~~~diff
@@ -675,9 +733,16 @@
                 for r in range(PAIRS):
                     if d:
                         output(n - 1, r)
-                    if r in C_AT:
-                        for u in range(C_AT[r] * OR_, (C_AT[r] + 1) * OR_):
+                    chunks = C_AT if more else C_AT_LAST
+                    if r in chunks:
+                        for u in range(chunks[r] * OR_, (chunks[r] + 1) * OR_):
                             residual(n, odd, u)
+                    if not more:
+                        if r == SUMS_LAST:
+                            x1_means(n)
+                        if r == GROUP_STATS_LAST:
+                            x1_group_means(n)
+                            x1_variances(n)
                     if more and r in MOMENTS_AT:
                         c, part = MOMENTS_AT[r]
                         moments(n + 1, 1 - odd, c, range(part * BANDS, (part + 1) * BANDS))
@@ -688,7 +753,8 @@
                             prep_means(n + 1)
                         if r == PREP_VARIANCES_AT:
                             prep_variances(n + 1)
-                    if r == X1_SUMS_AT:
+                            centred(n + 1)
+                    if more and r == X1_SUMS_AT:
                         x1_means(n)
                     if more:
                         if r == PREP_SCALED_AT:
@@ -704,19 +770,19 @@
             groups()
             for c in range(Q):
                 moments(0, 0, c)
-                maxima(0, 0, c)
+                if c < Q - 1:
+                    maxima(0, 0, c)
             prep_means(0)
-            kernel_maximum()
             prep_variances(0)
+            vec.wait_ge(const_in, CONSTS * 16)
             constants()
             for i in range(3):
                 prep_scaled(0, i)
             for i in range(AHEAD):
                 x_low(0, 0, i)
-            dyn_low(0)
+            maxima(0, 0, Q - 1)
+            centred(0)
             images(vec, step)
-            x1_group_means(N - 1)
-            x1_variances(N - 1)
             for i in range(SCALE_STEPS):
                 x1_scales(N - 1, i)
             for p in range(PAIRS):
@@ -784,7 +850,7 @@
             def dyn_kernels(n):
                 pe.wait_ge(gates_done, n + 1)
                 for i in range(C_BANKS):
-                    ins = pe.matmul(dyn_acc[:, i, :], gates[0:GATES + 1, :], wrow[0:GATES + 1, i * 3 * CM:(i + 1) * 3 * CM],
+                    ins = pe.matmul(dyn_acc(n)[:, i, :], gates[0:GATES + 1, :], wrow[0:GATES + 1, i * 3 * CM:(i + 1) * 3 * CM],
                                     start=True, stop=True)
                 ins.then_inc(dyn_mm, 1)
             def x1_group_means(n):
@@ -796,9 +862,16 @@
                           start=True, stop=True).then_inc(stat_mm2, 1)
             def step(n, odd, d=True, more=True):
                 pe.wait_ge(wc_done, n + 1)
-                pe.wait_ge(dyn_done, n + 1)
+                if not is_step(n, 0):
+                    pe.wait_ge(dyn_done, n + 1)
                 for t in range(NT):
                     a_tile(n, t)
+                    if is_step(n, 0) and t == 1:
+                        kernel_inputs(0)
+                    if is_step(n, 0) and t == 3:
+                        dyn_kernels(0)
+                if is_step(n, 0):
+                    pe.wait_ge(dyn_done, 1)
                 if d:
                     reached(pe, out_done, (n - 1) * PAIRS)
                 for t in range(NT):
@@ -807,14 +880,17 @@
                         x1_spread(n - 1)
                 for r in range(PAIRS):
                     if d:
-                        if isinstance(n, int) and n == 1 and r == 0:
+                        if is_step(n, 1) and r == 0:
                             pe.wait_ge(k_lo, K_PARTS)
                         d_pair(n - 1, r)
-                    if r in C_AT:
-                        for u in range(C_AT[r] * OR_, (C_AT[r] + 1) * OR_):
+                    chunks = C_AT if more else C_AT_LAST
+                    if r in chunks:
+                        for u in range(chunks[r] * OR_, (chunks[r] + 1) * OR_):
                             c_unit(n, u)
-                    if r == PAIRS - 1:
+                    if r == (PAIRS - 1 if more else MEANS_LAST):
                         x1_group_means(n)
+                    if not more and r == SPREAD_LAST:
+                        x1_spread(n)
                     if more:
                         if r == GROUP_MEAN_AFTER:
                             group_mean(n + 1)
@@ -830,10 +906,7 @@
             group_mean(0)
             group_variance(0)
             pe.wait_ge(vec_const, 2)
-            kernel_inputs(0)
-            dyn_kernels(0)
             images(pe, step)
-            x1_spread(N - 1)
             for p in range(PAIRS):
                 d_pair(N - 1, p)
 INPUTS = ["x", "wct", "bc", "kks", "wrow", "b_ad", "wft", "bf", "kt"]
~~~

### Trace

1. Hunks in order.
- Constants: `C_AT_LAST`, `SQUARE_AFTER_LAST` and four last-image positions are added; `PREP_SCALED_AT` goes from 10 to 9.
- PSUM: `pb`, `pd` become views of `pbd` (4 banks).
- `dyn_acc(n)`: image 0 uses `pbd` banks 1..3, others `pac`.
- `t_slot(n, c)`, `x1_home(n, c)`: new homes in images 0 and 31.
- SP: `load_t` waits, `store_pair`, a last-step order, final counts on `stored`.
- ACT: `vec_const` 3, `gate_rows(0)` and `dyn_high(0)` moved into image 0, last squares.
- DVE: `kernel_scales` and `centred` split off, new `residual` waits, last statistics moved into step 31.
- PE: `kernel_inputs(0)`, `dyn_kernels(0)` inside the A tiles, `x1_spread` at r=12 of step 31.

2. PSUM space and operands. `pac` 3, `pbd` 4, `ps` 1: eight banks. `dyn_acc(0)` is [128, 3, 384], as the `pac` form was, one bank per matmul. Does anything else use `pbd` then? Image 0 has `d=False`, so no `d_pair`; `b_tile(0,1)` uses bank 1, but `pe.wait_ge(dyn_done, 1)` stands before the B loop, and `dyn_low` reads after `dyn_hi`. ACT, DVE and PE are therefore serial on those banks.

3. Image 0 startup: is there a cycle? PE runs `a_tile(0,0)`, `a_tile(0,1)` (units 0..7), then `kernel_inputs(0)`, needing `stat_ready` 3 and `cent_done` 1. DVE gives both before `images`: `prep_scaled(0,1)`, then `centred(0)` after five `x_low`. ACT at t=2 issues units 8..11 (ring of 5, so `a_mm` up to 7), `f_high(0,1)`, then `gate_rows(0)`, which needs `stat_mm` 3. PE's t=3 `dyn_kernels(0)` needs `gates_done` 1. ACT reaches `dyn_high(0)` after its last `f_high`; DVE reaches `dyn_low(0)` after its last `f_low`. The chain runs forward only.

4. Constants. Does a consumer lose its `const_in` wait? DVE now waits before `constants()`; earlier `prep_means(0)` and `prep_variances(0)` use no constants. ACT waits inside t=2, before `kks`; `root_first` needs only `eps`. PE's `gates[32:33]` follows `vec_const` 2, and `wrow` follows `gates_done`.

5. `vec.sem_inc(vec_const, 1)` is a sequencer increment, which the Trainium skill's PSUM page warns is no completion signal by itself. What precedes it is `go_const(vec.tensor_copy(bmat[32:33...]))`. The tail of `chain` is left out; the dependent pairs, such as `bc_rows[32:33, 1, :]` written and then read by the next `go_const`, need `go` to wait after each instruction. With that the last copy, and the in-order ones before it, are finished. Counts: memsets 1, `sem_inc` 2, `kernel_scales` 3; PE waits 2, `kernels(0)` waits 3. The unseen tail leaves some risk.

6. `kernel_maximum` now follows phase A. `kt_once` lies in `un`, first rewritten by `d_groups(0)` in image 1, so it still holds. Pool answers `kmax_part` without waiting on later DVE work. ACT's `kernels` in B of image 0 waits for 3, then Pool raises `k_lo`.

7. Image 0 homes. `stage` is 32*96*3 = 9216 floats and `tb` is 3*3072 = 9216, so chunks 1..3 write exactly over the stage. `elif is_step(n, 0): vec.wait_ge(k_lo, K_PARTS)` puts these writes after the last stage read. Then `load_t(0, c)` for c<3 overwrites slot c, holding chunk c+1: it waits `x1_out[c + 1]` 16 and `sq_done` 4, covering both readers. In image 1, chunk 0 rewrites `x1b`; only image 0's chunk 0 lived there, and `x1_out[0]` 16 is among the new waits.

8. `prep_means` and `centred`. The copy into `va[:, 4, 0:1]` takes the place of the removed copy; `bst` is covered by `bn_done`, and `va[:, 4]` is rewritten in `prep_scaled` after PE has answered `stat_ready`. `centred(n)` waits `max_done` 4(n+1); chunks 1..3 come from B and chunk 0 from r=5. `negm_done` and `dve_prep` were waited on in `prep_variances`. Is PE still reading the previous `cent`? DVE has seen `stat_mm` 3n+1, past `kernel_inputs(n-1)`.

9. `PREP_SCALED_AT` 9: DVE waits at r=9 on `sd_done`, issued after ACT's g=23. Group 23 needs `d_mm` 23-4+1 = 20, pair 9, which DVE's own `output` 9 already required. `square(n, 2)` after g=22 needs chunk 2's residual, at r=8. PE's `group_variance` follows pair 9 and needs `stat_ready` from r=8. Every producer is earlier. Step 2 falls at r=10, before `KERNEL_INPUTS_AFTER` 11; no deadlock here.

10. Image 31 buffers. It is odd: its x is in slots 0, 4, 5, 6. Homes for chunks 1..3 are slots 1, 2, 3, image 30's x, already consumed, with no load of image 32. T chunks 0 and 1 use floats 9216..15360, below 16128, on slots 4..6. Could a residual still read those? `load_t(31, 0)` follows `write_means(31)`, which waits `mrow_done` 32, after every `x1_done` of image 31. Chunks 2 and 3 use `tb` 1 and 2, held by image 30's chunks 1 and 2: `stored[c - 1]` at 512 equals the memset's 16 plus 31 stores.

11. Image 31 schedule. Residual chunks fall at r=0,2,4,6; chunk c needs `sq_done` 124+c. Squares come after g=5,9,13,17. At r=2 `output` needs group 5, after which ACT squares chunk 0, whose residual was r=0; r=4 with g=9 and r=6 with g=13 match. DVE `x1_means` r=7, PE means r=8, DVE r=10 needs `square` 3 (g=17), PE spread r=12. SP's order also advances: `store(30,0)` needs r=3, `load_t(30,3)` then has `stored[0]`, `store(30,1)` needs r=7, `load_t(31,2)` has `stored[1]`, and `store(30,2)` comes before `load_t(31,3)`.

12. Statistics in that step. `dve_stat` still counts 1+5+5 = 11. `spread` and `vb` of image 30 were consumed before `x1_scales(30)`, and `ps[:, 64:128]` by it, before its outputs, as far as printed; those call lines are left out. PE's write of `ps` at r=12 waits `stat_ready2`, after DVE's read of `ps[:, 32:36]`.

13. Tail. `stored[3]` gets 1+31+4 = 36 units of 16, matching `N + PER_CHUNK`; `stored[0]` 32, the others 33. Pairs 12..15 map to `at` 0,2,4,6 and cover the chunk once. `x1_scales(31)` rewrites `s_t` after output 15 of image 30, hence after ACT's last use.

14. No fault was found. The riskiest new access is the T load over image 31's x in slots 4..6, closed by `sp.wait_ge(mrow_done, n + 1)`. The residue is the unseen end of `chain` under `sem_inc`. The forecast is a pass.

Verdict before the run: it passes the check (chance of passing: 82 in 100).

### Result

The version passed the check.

☆ ☆ ☆ ☆ ☆

- EXERCISE OBJECTIVE
Everything above from the line containing "into step 31." down to the line containing "2. PSUM space" is to be transcribed exactly, with both of those lines included and nothing else added.

- EXERCISE RESPONSE
- DVE: `kernel_scales` and `centred` split off, new `residual` waits, last statistics moved into step 31.
- PE: `kernel_inputs(0)`, `dyn_kernels(0)` inside the A tiles, `x1_spread` at r=12 of step 31.

2. PSUM space and operands. `pac` 3, `pbd` 4, `ps` 1: eight banks. `dyn_acc(0)` is [128, 3, 384], as the `pac` form was, one bank per matmul. Does anything else use `pbd` then? Image 0 has `d=False`, so no `d_pair`; `b_tile(0,1)` uses bank 1, but `pe.wait_ge(dyn_done, 1)` stands before the B loop, and `dyn_low` reads after `dyn_hi`. ACT, DVE and PE are therefore serial on those banks.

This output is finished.